Underage drinking might seem like a normal and harmless rite of passage, but the state of California doesn’t feel quite the same way.
California’s Minor in Possession (MIP) law spells out the consequences for minors caught with alcoholic beverages such as beer, wine, or stronger drink made with distilled liquor. While this offense can be charged as an infraction with mild penalties or as a relatively petty misdemeanor, a conviction for MIP can have significant negative impact on a young person’s academic, athletic, personal, and family life.
Minor in possession of alcohol (MIP) is an offense defined by the California Business and Professions Code section 25662 (25662 BP) and is a misdemeanor. For purposes of this law, alcoholic beverages include:
Ethanol (drinkable alcohol, as opposed to isopropyl alcohol or methanol, which are poisonous).
Distilled beverages like liquor and spirits.
Fermented beverages like wine and beer.
Any other liquid or solid that contains ½ of one percent (0.5%) or more of alcohol by volume, which is fit for human consumption.
Products that contain ethanol but which are specifically not intended for drinking – such as many brands of mouthwash – are not included within the scope (sorry, couldn’t resist the pun) of 25662 BP. These products contain other chemical ingredients intended to discourage ingestion. This includes compounds like eucalyptus oil, menthol, and thymol that give mouthwash a strong medicinal taste.
Elements of the crime
In order for the prosecution to successfully convict a defendant under 25662 BP, all of the following elements must be proven:
The defendant was under 21 at the time of the crime.
The defendant possessed an alcoholic beverage.
The possession of alcohol occurred in a public place, or a street or highway.
What constitutes possession under 25662 BP?
Under 25662 BP, the defendant does not need to actually hold or touch (known as “actual possession”) the alcoholic beverage. If the defendant has control of, or the right to control (called “constructive possession”) the beverage either personally or through another person, that satisfies the possession element of the crime. However, simply being in the presence of other minors who are drinking alcohol does not satisfy the possession requirement.
Likewise, if the minor possessed an alcoholic beverage following the reasonable instructions of his or her parents, guardian, responsible adult relative, or employer to dispose of or deliver the alcohol, then s/he is not considered to be in in violation of 25662 BP.
Possession must be public
It is important to note that the final element of this crime requires that possession occur in a public place — meaning any place open to the public such as a restaurant or movie theater, or on a street or highway. For example, if a minor is consuming alcohol in a private home, then s/he is not in violation of 25662 BP. However, if the minor leaves the house and takes the open container, they are in violation of the statute.
This is not a loophole which permits minors to drink alcohol at home or at house parties. Adults may face charges of contributing to the delinquency of a minor, or selling or furnishing alcohol to a minor if they allow a minor to consume alcohol.

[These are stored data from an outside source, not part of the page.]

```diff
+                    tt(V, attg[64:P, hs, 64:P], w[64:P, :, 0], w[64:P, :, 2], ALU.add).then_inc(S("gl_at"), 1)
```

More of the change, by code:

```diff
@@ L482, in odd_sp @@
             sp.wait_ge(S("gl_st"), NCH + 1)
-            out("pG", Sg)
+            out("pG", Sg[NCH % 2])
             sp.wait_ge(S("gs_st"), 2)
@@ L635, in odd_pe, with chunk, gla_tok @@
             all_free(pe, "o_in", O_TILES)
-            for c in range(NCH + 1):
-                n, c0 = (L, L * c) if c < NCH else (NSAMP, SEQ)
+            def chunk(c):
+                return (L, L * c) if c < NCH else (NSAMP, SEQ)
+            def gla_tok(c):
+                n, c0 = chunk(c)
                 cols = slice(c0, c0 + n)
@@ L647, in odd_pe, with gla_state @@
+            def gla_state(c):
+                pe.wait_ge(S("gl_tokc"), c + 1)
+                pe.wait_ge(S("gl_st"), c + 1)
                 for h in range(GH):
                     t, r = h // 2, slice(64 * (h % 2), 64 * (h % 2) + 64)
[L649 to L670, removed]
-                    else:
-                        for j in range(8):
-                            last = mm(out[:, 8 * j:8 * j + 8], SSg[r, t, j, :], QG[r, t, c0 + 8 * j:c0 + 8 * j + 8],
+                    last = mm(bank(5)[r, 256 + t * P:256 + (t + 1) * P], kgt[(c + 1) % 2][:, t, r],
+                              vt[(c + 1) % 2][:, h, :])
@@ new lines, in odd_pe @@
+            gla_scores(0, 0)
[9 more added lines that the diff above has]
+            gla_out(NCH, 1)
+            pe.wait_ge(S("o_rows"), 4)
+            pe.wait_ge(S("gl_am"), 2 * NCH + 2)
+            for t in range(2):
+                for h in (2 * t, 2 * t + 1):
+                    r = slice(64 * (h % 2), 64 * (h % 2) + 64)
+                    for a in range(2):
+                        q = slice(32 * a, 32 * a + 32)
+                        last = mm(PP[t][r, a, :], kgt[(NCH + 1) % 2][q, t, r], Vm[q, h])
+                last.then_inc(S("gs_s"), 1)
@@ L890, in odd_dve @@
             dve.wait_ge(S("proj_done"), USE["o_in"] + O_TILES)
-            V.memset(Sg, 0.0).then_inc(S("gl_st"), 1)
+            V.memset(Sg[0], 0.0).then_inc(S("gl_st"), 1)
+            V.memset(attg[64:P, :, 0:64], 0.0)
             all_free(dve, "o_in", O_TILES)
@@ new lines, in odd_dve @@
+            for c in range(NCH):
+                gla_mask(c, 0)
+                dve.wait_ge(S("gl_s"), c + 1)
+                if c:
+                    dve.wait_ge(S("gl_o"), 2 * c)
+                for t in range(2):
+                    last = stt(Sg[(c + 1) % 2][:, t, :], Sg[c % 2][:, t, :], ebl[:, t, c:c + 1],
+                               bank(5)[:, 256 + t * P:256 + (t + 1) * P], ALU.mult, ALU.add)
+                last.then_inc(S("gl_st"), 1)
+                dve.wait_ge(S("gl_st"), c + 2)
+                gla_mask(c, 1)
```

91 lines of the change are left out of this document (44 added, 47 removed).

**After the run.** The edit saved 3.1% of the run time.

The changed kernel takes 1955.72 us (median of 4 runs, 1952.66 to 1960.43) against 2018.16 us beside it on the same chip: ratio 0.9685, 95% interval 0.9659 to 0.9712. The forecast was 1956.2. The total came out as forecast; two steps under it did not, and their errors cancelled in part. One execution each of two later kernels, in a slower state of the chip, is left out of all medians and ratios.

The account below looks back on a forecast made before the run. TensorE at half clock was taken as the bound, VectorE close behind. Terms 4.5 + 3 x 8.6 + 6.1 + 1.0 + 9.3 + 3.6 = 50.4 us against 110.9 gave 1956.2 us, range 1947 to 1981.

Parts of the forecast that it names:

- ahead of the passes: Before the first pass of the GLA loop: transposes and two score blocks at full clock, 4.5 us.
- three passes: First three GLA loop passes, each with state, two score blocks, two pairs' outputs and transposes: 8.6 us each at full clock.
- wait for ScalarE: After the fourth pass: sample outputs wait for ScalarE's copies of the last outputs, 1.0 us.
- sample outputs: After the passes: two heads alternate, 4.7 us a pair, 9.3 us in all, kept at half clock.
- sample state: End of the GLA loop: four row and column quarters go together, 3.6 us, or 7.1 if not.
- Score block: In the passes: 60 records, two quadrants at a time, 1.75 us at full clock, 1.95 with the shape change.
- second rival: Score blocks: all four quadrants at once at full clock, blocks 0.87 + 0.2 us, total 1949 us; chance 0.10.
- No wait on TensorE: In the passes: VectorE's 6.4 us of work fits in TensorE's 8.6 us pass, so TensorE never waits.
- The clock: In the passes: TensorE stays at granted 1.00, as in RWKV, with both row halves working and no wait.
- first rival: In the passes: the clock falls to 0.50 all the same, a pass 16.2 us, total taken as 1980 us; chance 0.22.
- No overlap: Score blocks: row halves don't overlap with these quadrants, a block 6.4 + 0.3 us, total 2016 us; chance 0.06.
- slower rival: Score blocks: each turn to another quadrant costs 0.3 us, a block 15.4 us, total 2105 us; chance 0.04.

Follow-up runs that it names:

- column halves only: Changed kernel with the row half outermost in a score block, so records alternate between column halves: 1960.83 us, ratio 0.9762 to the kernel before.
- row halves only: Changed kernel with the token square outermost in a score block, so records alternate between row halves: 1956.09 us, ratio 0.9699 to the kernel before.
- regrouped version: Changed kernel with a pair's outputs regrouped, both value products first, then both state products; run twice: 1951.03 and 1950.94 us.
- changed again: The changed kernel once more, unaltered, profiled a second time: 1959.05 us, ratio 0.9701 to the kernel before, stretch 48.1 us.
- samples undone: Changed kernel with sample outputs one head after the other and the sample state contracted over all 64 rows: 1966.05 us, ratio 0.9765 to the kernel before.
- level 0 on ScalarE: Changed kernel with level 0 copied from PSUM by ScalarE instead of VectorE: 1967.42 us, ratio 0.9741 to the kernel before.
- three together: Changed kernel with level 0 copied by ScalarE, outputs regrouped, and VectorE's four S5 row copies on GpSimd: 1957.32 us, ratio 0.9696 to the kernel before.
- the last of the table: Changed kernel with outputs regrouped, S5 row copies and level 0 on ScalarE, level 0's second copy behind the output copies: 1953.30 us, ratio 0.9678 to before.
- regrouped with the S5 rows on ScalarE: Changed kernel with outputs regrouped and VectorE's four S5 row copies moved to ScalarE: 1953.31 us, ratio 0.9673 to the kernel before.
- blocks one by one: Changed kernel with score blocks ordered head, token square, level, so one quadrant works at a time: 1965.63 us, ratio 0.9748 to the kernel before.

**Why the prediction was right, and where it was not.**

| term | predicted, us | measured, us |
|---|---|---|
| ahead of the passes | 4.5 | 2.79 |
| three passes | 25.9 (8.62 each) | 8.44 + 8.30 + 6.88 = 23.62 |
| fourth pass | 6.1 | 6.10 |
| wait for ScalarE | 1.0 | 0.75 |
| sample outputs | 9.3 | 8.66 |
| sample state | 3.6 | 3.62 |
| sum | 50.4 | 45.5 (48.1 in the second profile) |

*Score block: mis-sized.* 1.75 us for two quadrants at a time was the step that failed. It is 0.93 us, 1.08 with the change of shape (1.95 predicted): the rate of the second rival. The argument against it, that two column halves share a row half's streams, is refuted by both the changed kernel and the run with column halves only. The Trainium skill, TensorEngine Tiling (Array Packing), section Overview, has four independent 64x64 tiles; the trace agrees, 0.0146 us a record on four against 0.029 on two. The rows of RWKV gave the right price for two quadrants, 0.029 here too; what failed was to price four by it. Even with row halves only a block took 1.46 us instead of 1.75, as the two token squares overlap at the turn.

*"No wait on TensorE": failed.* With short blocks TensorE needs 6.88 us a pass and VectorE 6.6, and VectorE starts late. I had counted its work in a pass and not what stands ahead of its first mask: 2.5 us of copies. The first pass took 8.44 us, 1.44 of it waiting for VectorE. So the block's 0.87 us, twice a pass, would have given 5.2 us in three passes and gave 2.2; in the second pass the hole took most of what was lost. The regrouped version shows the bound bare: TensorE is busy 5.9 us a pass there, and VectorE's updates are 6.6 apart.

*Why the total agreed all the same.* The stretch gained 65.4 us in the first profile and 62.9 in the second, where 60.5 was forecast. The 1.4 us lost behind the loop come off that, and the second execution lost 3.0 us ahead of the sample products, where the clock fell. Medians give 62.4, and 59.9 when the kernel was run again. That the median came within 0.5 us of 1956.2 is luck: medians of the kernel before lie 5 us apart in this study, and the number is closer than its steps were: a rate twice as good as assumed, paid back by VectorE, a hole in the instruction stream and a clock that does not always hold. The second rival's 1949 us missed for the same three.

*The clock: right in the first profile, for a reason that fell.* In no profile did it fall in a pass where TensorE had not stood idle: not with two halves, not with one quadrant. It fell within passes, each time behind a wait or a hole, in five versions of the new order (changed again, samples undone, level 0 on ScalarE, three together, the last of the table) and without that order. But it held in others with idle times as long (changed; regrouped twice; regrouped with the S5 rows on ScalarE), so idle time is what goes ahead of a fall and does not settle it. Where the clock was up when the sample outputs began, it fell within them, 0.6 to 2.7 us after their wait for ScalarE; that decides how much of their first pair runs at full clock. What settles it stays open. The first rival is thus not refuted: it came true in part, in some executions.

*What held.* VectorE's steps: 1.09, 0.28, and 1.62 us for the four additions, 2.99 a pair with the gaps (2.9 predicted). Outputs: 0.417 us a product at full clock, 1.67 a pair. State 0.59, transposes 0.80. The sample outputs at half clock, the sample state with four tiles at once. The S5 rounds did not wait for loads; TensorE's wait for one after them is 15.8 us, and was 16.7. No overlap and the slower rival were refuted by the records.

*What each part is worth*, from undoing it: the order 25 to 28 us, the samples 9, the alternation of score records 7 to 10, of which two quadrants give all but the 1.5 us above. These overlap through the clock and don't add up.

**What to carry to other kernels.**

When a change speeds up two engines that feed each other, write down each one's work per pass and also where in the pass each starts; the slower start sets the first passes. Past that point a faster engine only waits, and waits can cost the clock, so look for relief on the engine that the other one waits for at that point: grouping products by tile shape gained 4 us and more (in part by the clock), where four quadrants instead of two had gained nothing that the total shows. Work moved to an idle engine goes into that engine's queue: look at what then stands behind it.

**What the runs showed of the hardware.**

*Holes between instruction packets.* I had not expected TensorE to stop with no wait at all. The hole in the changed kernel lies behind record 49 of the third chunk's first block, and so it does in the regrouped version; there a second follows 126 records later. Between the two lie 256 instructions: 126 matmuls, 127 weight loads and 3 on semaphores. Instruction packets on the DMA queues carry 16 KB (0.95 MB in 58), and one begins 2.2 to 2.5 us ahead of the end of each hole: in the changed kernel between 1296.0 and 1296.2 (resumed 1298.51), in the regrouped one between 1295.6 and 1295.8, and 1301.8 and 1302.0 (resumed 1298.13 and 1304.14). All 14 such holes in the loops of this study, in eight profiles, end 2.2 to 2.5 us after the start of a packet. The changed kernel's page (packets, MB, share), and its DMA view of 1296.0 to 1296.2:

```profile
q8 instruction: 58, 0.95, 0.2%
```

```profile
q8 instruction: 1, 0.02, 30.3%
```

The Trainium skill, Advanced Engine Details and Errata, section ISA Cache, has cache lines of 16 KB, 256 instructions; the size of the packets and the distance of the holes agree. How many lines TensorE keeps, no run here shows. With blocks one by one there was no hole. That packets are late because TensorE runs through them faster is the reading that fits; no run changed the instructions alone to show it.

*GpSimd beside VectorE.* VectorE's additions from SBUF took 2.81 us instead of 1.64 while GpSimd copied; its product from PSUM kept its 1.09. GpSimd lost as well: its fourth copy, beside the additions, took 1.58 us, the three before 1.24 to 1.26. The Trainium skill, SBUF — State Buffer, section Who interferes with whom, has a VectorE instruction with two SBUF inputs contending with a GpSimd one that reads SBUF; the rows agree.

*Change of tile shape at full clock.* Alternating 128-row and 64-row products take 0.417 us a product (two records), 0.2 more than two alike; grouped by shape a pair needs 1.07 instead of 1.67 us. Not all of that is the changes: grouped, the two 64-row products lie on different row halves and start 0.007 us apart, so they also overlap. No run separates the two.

Criminal penalties for minor in possession
Minor in possession can be filed as either an infraction or misdemeanor offense. An infraction carries mild sanctions such as community service and/or writing an essay about the harms of alcohol. For misdemeanors, a conviction carries a mandatory fine of $250 as well as other possible penalties and assessments, plus the requirement to perform 24 to 32 hours of community service. For a second or subsequent offense, the fine increases to $500, and the community service requirement increases to 32 to 48 hours. Additionally, the defendant must attend a youth alcohol education program, in either a classroom setting or online.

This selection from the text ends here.